Hannah’s new novel is an homage to the extraordinary courage and endurance of Frenchwomen during World War II.
In 1995, an elderly unnamed widow is moving into an Oregon nursing home on the urging of her controlling son, Julien, a surgeon. This trajectory is interrupted when she receives an invitation to return to France to attend a ceremony honoring passeurs: people who aided the escape of others during the war. Cut to spring, 1940: Viann has said goodbye to husband Antoine, who's off to hold the Maginot line against invading Germans. She returns to tending her small farm, Le Jardin, in the Loire Valley, teaching at the local school and coping with daughter Sophie’s adolescent rebellion. Soon, that world is upended: The Germans march into Paris and refugees flee south, overrunning Viann’s land. Her long-estranged younger sister, Isabelle, who has been kicked out of multiple convent schools, is sent to Le Jardin by Julien, their father in Paris, a drunken, decidedly unpaternal Great War veteran. As the depredations increase in the occupied zone—food rationing, systematic looting, and the billeting of a German officer, Capt.
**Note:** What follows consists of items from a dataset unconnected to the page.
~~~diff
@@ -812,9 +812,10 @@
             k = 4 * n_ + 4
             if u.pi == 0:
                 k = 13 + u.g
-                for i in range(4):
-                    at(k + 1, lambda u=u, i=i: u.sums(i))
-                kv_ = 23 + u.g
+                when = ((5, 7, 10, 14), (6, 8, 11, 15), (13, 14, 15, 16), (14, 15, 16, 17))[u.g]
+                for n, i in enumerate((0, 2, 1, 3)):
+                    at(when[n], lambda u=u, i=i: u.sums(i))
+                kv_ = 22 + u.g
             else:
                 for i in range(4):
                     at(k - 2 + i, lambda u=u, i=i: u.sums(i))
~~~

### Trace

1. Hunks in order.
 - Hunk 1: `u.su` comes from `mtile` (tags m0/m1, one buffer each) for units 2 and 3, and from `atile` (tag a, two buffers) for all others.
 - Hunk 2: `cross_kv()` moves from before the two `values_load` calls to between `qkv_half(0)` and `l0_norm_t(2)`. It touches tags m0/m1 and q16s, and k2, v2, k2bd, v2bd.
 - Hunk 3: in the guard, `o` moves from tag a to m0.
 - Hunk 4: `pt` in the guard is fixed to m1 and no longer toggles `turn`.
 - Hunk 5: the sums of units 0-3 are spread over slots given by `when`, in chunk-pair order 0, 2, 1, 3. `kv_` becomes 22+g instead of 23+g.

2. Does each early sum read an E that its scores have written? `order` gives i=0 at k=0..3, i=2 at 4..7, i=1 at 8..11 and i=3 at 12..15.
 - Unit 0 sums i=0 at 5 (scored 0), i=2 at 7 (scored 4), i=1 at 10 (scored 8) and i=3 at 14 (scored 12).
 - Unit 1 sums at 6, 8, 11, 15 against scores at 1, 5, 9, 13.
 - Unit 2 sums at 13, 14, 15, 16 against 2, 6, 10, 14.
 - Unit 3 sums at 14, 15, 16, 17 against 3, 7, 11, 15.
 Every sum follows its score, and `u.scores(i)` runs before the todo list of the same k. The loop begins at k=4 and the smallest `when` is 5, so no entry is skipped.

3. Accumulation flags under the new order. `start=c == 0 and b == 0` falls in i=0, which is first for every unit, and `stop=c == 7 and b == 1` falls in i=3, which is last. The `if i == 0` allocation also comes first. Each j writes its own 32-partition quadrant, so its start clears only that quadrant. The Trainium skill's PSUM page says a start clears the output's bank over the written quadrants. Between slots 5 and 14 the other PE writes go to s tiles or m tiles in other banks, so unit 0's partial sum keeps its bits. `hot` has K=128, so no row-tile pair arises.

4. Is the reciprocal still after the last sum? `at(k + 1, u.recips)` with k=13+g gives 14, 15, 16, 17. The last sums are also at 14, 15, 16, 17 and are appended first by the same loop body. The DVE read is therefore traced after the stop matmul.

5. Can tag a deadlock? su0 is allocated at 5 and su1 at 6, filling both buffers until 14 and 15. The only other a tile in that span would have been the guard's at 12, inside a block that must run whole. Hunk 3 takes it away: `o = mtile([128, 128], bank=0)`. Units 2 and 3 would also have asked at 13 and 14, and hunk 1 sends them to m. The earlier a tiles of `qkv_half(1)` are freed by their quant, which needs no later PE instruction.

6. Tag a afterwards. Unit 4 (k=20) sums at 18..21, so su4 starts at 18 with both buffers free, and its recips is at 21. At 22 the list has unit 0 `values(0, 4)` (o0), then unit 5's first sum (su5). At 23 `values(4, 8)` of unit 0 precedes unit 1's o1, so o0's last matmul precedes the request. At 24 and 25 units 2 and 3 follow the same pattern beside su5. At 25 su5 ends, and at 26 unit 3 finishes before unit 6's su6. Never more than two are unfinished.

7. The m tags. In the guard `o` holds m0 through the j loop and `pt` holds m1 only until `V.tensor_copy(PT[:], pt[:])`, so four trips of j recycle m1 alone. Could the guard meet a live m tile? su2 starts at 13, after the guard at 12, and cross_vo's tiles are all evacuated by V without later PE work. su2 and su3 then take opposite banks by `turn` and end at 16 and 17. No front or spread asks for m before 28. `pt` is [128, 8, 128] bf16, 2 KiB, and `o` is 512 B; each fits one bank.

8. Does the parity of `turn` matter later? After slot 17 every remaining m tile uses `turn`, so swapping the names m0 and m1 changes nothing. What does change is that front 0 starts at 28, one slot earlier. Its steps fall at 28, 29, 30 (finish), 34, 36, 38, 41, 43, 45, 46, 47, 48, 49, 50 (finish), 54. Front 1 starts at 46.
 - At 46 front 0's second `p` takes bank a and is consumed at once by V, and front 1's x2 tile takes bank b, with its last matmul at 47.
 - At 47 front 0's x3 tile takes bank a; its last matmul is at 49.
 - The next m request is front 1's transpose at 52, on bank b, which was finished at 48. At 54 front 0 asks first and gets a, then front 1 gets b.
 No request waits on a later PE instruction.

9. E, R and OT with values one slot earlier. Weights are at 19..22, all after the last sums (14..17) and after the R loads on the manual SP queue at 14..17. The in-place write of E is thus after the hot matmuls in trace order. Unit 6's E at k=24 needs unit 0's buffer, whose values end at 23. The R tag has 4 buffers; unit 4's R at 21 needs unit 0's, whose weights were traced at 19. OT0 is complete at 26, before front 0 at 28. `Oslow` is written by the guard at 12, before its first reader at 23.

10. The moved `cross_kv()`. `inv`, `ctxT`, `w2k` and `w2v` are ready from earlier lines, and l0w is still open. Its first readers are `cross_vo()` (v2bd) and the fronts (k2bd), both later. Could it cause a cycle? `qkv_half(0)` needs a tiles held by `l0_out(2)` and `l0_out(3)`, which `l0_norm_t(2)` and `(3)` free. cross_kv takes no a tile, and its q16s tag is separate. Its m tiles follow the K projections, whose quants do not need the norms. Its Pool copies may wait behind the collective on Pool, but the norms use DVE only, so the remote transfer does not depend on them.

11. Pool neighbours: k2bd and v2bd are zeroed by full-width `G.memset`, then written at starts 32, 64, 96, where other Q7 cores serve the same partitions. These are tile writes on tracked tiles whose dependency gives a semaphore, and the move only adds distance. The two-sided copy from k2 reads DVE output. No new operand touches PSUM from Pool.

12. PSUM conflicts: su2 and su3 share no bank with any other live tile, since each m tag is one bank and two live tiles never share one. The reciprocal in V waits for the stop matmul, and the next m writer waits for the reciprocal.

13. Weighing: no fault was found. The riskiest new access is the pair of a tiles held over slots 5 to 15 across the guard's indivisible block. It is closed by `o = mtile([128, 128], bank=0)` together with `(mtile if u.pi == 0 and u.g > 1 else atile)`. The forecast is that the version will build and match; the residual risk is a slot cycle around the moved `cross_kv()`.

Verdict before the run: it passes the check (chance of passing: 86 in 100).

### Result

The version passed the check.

Beck, at Le Jardin—Isabelle’s outspokenness is a liability. She joins the Resistance, volunteering for dangerous duty: shepherding downed Allied airmen across the Pyrenees to Spain. Code-named the Nightingale, Isabelle will rescue many before she's captured. Meanwhile, Viann’s journey from passive to active resistance is less dramatic but no less wrenching. Hannah vividly demonstrates how the Nazis, through starvation, intimidation and barbarity both casual and calculated, demoralized the French, engineering a community collapse that enabled the deportations and deaths of more than 70,000 Jews. Hannah’s proven storytelling skills are ideally suited to depicting such cataclysmic events, but her tendency to sentimentalize undermines the gravitas of this tale.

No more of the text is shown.